As always the Bang on a Can All Stars do a... well... bang up job and bring a fresh perspective to  two of the seminal works of Glass' early career. 

 


Orchestral Works
Composer:  Herman D. Koppel
Nina Kavtaradze (piano) 
Aalborg Symphony Orchestra/Moshe Atzmon 
DACAPO

This is the third volume of the symphonies of the Danish composer Herman D Koppel who lived from 1908 to 1998 and wrote seven symphonies between 1930 and 1961.  Born in Copenhagen the son of Polish Jewish immigrants, Koppel fled to Sweden during World War II and his Symphony No. 3, written there, is an intensely personal work that mirrors the fears and anxieties of that period.  No. 5 is more hopeful and steady but lacks the raw energy of the 3rd. 


Guernica, Symphony no 4, Zapata 
Composer: Leonardo Balada 
Barcelona Symphony and Catalonia National Orchestra/Salvador Mas Conde 

Balada’s Guernica, completed in 1966, during the height of the Viet Nam War, was  inspired by Picasso’s large-scale mural of 1937, which has come to represent a  protest piece against all wars.  Balada writes in a personal modern idiom, although there are traces of his apprenticeships with Dello Joio and Aaron Copland.  Neither a serialist nor neo-classisist Balada is modern in ways that are highly individual and sometimes hard to follow.  But, he's an original and a little patience from the listener is well worth the effort. 


Symphonies Nos: 4, 5, 6
Composer: Josef  Tal 
NDR RadioPhilharmonie/Israel Yinon 
CPO

German-born Israeli composer Josef Tal, whose work I had never heard from this CD, is said to have  derived his musical style from the second Viennese school and has remained an unrepentant modernist.

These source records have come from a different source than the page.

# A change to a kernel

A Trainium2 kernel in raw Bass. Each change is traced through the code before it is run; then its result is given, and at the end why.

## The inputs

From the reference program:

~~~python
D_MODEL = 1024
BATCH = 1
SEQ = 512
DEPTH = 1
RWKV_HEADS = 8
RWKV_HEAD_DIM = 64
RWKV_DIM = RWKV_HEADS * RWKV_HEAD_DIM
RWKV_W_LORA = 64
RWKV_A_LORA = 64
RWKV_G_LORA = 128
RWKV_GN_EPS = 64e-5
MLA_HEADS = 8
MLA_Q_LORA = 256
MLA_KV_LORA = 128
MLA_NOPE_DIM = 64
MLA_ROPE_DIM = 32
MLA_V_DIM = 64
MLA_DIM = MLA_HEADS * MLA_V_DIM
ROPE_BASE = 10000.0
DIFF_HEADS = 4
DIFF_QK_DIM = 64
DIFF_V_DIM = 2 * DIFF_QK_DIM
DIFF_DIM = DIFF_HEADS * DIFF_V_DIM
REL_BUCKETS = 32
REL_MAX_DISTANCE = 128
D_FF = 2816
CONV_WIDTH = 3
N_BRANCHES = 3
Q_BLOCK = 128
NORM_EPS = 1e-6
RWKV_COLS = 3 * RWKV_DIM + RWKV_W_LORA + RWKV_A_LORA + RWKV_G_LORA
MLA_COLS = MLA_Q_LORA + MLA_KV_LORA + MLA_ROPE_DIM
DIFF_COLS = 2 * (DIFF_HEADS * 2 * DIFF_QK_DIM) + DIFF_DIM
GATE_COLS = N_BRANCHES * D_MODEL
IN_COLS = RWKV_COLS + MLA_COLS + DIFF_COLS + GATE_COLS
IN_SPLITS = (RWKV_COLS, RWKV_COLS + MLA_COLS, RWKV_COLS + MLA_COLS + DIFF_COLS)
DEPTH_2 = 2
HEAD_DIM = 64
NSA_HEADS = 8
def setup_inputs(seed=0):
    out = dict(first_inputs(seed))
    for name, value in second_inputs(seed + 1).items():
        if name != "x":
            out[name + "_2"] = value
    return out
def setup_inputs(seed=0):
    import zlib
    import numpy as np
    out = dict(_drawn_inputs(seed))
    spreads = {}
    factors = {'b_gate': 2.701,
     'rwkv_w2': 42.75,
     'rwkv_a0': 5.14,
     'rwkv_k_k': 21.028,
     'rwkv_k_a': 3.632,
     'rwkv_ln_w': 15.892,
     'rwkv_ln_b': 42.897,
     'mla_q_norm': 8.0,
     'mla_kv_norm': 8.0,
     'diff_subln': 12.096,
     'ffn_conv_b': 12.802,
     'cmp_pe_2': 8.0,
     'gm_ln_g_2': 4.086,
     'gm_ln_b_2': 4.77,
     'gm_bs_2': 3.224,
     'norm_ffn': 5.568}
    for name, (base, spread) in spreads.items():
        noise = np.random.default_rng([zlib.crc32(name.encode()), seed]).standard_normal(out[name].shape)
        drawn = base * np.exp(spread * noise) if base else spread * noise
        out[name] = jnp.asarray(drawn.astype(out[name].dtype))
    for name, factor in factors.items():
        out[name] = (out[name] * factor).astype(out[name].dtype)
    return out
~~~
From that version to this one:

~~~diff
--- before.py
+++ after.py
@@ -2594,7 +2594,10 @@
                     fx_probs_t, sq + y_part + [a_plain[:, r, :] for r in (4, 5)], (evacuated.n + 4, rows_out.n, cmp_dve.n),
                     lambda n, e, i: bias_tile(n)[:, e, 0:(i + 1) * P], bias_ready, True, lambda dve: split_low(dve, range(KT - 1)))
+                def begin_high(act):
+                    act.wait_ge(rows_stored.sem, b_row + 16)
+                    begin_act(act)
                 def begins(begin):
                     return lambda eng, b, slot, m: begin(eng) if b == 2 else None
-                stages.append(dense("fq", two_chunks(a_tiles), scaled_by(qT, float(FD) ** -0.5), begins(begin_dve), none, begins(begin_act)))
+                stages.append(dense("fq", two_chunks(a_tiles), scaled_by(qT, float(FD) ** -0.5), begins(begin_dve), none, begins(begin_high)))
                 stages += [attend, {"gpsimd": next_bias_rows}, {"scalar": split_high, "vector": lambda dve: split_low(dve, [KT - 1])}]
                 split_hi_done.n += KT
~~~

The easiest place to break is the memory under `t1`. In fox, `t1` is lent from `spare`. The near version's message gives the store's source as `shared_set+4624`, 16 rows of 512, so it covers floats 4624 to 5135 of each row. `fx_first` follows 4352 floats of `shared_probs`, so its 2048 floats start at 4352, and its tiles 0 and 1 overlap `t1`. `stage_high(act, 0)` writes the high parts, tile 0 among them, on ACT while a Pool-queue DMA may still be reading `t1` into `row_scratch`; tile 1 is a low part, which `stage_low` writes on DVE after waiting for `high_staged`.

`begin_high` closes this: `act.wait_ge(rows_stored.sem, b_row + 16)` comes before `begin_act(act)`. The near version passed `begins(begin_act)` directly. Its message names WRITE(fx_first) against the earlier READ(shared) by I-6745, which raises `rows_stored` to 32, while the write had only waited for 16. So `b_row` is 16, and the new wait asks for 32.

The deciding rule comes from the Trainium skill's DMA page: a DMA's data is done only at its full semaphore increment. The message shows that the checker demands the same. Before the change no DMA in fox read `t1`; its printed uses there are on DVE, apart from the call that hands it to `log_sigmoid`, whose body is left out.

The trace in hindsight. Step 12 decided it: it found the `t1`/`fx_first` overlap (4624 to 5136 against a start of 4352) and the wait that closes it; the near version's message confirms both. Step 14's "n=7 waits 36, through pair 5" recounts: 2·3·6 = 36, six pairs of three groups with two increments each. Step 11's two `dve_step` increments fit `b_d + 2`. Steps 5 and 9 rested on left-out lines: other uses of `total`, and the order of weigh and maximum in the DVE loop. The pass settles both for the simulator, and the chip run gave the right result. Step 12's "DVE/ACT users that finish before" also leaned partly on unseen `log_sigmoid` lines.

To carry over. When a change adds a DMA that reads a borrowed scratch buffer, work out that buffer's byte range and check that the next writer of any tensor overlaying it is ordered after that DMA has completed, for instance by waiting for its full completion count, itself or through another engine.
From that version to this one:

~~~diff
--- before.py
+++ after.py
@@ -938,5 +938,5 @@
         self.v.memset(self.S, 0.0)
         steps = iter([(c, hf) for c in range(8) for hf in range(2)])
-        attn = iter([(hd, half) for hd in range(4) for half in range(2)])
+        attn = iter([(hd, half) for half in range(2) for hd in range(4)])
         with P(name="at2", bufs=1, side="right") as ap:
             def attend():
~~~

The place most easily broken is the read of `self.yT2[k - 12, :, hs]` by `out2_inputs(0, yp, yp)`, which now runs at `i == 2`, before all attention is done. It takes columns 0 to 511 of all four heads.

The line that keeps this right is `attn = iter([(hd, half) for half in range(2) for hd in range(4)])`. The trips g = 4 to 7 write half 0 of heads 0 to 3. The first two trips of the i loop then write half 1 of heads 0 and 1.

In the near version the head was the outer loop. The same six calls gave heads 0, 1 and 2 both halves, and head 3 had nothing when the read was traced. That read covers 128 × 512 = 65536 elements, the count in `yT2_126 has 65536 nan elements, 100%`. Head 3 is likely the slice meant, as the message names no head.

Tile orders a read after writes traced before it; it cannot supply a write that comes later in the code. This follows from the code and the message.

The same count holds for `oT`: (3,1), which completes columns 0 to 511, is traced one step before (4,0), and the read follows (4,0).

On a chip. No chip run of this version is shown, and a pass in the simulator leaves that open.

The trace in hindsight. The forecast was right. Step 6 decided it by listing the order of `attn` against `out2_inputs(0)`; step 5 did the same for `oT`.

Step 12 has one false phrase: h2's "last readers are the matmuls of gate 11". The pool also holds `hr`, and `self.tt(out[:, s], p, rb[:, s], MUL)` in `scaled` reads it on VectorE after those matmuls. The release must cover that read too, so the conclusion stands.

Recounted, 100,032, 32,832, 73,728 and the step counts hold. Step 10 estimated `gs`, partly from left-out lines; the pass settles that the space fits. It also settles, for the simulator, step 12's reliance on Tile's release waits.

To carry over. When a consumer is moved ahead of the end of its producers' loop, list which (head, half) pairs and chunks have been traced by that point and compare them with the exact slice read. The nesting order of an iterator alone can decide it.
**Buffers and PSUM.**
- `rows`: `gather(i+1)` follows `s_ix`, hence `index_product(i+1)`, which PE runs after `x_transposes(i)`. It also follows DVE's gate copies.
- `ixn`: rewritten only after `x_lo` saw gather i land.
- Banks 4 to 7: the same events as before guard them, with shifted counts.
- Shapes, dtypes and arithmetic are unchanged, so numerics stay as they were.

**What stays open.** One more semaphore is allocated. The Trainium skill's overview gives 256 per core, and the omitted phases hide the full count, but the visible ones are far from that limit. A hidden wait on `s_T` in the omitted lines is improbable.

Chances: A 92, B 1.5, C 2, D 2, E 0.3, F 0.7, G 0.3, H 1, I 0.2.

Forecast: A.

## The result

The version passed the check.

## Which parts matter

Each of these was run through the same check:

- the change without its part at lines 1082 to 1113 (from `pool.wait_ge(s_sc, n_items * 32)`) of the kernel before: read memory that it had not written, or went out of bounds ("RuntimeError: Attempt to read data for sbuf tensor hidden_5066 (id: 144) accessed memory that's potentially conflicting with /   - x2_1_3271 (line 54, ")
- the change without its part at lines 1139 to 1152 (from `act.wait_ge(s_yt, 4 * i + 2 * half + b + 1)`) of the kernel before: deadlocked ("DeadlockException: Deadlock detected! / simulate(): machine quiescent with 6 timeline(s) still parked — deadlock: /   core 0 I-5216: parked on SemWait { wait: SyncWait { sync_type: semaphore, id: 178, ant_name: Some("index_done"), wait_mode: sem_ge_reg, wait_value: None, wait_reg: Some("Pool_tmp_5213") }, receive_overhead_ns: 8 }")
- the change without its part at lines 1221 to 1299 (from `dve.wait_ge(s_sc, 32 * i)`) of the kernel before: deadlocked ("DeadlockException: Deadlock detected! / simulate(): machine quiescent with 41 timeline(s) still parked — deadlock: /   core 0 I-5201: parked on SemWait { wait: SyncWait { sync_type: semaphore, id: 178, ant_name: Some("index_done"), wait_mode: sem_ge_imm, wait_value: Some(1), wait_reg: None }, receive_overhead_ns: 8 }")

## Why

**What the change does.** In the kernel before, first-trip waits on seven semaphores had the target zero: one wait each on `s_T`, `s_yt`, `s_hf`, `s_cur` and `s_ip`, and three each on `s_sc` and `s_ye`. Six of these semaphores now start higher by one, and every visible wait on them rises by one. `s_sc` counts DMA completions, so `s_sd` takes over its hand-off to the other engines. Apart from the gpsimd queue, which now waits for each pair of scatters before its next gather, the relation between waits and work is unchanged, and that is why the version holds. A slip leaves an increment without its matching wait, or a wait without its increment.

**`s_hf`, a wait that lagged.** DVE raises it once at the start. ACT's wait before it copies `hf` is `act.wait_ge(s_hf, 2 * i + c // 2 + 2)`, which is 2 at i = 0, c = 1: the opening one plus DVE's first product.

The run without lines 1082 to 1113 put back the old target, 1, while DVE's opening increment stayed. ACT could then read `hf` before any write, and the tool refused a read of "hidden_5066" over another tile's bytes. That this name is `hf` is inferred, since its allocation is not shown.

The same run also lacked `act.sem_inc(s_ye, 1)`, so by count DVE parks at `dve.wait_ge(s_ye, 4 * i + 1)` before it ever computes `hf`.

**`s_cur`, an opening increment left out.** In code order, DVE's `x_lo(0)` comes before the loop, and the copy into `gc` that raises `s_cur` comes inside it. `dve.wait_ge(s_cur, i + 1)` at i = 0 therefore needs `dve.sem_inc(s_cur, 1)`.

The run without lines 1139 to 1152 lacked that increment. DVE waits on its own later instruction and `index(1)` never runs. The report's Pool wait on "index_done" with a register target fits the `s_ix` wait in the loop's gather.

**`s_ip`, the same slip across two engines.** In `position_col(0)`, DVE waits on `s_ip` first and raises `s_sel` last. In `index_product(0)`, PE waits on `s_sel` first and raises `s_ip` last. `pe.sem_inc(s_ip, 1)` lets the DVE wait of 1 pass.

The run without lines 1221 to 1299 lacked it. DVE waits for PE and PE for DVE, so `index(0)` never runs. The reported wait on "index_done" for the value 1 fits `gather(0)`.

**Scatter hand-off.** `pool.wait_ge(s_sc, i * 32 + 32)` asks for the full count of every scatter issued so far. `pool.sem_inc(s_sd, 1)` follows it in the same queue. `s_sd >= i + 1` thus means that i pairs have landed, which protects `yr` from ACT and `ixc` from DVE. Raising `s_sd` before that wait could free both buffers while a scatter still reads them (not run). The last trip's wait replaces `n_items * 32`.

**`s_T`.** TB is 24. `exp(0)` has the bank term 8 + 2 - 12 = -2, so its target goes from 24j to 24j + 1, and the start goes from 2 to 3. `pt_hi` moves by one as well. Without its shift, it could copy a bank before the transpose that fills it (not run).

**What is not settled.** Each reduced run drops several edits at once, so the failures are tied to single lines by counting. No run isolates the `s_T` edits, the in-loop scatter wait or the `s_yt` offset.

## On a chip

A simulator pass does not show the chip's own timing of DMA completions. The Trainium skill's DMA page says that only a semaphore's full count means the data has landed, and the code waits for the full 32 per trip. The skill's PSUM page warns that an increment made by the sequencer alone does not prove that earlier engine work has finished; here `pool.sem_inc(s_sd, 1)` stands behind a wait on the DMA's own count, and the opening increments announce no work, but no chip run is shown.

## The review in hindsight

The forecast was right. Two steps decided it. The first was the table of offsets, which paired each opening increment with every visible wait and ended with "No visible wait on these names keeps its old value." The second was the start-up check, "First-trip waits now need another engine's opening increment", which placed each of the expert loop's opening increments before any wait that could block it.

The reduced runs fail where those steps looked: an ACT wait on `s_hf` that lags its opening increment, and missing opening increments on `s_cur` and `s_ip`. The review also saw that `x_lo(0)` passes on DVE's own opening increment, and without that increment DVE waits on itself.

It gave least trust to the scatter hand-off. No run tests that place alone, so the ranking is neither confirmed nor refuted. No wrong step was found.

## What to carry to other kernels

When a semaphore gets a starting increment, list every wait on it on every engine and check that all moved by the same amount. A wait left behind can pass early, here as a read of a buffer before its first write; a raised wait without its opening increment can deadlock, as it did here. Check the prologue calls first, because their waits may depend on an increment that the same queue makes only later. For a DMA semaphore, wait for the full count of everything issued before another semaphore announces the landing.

He has also been an innovator and pioneer, one of the first to combine a live instrument with a studio-generated tape recording; he founded the Israel Center for Electronic Music and imported the first Moog Synthesizer into his adopted country. These three symphonies reveal a composer with a strong personal voice working at the height of his powers.  Very powerful.